Source records
=== Begin Enclosure ===
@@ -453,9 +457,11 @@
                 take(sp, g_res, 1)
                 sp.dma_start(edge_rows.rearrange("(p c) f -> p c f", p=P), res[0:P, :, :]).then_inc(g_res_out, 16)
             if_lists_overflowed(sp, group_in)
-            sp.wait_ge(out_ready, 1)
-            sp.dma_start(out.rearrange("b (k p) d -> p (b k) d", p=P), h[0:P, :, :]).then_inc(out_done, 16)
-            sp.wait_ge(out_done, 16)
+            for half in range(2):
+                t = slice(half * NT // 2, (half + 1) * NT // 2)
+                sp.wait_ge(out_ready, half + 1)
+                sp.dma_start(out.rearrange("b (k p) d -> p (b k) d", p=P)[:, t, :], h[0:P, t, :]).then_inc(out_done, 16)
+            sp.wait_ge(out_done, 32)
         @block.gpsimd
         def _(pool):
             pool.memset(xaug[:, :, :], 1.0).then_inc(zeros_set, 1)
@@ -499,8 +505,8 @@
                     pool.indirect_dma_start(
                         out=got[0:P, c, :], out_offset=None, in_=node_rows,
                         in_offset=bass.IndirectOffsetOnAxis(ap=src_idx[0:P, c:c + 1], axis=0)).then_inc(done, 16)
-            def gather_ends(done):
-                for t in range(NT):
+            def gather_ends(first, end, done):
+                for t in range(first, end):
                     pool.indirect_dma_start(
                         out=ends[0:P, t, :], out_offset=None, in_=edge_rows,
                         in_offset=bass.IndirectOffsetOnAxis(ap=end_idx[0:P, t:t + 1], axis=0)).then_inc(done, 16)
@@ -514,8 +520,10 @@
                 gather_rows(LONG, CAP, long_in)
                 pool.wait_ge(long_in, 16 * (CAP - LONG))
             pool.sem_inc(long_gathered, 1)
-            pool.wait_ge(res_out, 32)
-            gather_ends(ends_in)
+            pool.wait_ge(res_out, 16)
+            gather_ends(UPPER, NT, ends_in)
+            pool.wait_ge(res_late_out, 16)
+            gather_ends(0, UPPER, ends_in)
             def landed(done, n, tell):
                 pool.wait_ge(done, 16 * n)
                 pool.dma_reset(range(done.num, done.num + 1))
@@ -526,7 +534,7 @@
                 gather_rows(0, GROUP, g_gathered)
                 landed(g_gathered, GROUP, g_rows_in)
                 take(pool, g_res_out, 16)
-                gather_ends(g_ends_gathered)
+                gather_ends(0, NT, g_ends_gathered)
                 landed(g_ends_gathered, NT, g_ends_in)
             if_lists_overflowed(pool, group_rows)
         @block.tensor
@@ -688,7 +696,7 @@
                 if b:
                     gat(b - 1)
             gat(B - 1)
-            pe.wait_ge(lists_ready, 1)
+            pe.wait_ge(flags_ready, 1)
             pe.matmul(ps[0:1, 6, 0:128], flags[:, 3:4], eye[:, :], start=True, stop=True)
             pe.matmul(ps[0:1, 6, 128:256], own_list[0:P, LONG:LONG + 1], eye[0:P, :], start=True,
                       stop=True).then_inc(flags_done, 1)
=== End Enclosure ===
=== Begin Enclosure ===
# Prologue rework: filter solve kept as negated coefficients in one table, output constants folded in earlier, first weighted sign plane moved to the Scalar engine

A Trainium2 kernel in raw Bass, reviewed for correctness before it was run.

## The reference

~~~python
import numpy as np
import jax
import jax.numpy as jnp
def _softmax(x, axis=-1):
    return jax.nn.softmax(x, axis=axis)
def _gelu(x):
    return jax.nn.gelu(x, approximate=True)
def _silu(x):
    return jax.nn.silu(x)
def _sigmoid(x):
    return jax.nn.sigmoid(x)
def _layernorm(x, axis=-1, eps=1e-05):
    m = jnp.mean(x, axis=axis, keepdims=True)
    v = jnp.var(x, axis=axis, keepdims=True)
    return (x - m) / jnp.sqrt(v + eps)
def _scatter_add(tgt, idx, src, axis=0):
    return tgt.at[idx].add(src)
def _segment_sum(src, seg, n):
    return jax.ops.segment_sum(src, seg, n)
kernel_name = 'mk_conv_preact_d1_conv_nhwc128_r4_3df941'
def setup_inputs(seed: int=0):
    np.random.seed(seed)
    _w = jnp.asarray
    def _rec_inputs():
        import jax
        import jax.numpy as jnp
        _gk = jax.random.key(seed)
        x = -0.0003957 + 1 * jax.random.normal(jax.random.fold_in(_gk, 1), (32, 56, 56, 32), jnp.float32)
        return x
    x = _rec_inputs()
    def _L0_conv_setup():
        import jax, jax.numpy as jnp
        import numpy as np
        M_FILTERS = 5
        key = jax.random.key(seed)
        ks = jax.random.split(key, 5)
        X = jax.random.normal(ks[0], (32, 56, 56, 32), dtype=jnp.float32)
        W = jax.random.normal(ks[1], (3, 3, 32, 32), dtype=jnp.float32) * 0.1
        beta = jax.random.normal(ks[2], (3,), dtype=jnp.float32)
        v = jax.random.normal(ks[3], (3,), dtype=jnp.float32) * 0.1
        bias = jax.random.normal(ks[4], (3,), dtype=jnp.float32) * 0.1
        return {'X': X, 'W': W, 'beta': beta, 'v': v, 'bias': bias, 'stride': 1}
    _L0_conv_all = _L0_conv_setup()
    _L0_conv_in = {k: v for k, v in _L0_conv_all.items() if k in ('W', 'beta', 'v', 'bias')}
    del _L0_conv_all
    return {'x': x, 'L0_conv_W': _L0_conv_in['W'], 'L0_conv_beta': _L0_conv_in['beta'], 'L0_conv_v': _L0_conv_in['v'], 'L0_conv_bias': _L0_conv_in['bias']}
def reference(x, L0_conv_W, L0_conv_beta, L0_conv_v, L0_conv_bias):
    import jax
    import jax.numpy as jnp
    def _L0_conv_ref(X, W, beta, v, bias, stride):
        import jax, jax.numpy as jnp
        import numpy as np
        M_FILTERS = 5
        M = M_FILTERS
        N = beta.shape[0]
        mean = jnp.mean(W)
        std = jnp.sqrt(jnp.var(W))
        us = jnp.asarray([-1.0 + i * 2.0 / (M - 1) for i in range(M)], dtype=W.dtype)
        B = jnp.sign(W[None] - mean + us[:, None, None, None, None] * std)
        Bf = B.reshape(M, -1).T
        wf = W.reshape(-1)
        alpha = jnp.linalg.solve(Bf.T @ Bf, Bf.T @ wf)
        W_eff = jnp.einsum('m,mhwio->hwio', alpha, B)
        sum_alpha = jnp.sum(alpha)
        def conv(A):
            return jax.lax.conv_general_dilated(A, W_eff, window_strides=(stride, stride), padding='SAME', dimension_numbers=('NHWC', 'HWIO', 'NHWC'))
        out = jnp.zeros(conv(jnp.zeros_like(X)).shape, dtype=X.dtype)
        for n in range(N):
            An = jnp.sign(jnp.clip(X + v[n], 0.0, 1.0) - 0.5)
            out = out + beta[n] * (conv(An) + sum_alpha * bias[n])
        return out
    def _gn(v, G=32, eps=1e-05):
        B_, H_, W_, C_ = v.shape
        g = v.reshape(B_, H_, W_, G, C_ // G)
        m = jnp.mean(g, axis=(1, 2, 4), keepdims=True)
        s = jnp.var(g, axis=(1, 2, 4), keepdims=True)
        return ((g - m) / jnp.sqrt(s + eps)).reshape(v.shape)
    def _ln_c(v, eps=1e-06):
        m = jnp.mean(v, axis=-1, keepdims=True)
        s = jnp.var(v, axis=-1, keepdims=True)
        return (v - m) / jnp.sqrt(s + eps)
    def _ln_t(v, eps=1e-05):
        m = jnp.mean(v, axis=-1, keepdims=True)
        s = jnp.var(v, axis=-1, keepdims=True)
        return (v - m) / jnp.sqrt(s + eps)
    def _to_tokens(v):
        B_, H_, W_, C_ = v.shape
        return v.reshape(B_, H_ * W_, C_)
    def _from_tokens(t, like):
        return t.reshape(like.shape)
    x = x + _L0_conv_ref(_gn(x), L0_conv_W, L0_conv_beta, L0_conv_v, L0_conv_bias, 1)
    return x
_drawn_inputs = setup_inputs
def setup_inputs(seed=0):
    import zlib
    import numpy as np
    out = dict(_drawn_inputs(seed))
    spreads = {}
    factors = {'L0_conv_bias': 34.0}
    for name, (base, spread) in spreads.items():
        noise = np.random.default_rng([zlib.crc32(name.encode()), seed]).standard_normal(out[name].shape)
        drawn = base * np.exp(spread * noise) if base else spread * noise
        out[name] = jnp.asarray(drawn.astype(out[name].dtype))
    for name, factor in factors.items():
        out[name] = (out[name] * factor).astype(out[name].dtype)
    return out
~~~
=== End Enclosure ===
=== Begin Enclosure ===
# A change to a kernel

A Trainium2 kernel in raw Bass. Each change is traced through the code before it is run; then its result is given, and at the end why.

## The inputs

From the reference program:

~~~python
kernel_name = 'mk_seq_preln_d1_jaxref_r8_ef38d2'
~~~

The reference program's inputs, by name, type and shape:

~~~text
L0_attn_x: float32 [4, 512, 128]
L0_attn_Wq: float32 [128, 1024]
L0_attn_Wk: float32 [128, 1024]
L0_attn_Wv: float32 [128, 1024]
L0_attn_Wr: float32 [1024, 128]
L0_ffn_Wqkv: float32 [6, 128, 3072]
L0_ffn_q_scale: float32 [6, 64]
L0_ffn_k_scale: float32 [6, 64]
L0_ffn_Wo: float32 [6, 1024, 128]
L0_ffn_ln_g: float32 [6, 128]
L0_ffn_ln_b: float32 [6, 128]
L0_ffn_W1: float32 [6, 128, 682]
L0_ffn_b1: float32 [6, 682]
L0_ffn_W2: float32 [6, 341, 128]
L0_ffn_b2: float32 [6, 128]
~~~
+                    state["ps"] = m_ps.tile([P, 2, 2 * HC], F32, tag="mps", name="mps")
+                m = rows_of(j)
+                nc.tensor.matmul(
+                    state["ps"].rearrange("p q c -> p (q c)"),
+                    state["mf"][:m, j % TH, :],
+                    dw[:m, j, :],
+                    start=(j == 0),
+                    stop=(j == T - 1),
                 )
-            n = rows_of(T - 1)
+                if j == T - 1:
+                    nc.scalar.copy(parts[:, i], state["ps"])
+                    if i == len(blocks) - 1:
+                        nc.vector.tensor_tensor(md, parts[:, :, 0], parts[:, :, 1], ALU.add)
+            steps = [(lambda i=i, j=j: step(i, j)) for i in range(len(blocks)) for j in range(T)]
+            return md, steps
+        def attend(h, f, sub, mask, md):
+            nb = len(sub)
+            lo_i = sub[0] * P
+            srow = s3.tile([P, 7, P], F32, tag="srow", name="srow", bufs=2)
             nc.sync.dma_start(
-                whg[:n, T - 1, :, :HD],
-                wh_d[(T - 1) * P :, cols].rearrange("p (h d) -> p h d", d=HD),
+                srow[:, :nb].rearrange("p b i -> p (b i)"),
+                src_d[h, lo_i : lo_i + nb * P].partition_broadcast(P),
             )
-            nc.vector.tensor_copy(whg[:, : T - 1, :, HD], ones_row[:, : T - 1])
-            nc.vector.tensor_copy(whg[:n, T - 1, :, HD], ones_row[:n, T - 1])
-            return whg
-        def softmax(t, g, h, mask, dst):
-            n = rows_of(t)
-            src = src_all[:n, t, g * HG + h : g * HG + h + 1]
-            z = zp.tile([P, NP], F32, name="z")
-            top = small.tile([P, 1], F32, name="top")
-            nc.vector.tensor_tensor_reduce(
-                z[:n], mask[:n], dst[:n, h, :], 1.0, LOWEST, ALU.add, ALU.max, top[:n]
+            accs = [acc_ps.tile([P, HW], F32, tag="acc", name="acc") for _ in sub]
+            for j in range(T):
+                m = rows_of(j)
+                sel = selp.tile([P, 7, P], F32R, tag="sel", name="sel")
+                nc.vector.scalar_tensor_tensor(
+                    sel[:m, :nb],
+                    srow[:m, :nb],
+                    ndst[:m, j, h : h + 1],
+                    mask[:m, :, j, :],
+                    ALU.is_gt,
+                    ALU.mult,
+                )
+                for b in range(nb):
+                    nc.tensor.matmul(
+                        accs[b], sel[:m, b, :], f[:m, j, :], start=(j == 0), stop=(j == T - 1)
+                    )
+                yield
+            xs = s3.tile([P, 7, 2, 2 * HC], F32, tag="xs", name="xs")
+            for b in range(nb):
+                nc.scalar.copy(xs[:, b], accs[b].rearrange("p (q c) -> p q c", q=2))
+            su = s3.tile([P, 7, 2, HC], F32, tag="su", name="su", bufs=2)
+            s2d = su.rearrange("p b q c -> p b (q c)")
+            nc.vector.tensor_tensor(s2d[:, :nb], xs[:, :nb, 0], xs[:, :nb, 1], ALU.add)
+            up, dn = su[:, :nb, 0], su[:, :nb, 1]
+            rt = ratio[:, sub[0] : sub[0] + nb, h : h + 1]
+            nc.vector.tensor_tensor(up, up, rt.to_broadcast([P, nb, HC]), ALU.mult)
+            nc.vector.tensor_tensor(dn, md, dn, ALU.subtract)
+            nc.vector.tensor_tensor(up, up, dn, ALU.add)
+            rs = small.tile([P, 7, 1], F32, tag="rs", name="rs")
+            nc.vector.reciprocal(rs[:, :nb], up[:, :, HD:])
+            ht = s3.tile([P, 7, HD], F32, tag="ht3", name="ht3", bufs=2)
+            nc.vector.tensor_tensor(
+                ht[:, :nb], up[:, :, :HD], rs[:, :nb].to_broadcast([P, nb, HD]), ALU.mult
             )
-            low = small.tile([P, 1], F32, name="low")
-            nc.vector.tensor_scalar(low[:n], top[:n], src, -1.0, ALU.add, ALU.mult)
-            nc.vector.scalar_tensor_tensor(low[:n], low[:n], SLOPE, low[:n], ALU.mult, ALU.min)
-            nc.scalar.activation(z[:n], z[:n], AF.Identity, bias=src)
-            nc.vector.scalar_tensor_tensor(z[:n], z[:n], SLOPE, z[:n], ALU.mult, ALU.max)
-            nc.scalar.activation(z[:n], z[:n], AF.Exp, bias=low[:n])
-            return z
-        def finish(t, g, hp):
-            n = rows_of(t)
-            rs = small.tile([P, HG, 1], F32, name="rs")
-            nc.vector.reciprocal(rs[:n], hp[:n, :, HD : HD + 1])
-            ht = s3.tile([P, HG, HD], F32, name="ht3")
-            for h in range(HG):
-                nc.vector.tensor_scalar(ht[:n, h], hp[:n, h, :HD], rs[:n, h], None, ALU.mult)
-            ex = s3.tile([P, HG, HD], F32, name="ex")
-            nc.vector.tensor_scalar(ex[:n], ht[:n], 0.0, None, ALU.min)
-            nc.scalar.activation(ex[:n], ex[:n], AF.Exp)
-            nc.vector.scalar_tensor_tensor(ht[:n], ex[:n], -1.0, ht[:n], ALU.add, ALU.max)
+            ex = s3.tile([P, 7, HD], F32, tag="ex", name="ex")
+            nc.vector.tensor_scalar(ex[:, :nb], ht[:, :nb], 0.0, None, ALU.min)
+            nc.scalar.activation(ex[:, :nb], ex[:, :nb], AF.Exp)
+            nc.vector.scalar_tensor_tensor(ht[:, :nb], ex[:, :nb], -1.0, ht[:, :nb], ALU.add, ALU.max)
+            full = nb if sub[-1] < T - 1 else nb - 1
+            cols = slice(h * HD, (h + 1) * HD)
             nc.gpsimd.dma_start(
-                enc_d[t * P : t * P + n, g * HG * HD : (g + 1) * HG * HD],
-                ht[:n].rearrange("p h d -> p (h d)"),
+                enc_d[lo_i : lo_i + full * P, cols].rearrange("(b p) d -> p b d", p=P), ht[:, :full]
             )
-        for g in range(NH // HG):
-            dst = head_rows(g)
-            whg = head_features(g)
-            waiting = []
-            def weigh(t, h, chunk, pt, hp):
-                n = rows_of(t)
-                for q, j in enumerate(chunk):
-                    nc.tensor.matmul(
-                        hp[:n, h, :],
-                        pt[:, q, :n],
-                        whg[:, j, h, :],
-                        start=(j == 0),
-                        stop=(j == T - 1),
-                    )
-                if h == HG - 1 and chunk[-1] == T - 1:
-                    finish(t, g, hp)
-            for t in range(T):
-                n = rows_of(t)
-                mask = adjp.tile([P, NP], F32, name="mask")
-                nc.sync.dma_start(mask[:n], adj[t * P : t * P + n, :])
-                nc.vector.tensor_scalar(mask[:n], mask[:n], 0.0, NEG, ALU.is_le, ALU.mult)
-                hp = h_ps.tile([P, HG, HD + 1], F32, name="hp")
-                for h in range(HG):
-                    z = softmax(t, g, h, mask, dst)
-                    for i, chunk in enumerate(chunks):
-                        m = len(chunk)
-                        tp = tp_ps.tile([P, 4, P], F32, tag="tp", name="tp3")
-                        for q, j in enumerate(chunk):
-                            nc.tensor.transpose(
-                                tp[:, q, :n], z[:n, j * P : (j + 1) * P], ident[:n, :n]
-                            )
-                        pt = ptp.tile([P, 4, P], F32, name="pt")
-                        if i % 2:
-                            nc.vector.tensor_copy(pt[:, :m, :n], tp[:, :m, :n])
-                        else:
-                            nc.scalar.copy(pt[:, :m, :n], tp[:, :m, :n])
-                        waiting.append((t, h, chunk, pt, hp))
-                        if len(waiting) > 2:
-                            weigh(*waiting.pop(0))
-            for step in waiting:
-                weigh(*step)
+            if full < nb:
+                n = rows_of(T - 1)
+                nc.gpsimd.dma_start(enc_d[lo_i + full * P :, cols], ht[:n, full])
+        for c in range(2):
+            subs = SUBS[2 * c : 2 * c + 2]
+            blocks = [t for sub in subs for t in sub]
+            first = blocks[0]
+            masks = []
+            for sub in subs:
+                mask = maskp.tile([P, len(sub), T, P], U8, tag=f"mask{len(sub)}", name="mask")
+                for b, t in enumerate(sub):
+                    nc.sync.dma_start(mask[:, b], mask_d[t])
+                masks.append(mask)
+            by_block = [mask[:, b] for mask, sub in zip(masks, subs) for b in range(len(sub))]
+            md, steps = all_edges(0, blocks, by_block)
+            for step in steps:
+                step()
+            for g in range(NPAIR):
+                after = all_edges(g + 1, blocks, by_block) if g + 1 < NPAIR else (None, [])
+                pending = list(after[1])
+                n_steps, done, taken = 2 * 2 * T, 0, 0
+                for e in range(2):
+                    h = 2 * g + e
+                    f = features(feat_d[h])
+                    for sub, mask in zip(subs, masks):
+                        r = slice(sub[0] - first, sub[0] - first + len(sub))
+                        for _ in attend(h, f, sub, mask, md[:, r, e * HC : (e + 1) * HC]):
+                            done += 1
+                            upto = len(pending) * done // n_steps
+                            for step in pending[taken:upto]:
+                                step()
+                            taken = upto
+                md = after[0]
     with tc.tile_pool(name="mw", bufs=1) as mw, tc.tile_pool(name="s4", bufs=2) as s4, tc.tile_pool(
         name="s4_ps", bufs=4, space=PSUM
=== End Enclosure ===
Start with the line above that contains "ht[:n], ALU.add, ALU.max)" and end with the line that contains "for i, chunk". Write out those lines exactly, and only those.

*ANSWER BOX*:
-            nc.vector.scalar_tensor_tensor(ht[:n], ex[:n], -1.0, ht[:n], ALU.add, ALU.max)
+            ex = s3.tile([P, 7, HD], F32, tag="ex", name="ex")
+            nc.vector.tensor_scalar(ex[:, :nb], ht[:, :nb], 0.0, None, ALU.min)
+            nc.scalar.activation(ex[:, :nb], ex[:, :nb], AF.Exp)
+            nc.vector.scalar_tensor_tensor(ht[:, :nb], ex[:, :nb], -1.0, ht[:, :nb], ALU.add, ALU.max)
+            full = nb if sub[-1] < T - 1 else nb - 1
+            cols = slice(h * HD, (h + 1) * HD)
             nc.gpsimd.dma_start(
-                enc_d[t * P : t * P + n, g * HG * HD : (g + 1) * HG * HD],
-                ht[:n].rearrange("p h d -> p (h d)"),
+                enc_d[lo_i : lo_i + full * P, cols].rearrange("(b p) d -> p b d", p=P), ht[:, :full]
             )
-        for g in range(NH // HG):
-            dst = head_rows(g)
-            whg = head_features(g)
-            waiting = []
-            def weigh(t, h, chunk, pt, hp):
-                n = rows_of(t)
-                for q, j in enumerate(chunk):
-                    nc.tensor.matmul(
-                        hp[:n, h, :],
-                        pt[:, q, :n],
-                        whg[:, j, h, :],
-                        start=(j == 0),
-                        stop=(j == T - 1),
-                    )
-                if h == HG - 1 and chunk[-1] == T - 1:
-                    finish(t, g, hp)
-            for t in range(T):
-                n = rows_of(t)
-                mask = adjp.tile([P, NP], F32, name="mask")
-                nc.sync.dma_start(mask[:n], adj[t * P : t * P + n, :])
-                nc.vector.tensor_scalar(mask[:n], mask[:n], 0.0, NEG, ALU.is_le, ALU.mult)
-                hp = h_ps.tile([P, HG, HD + 1], F32, name="hp")
-                for h in range(HG):
-                    z = softmax(t, g, h, mask, dst)
-                    for i, chunk in enumerate(chunks):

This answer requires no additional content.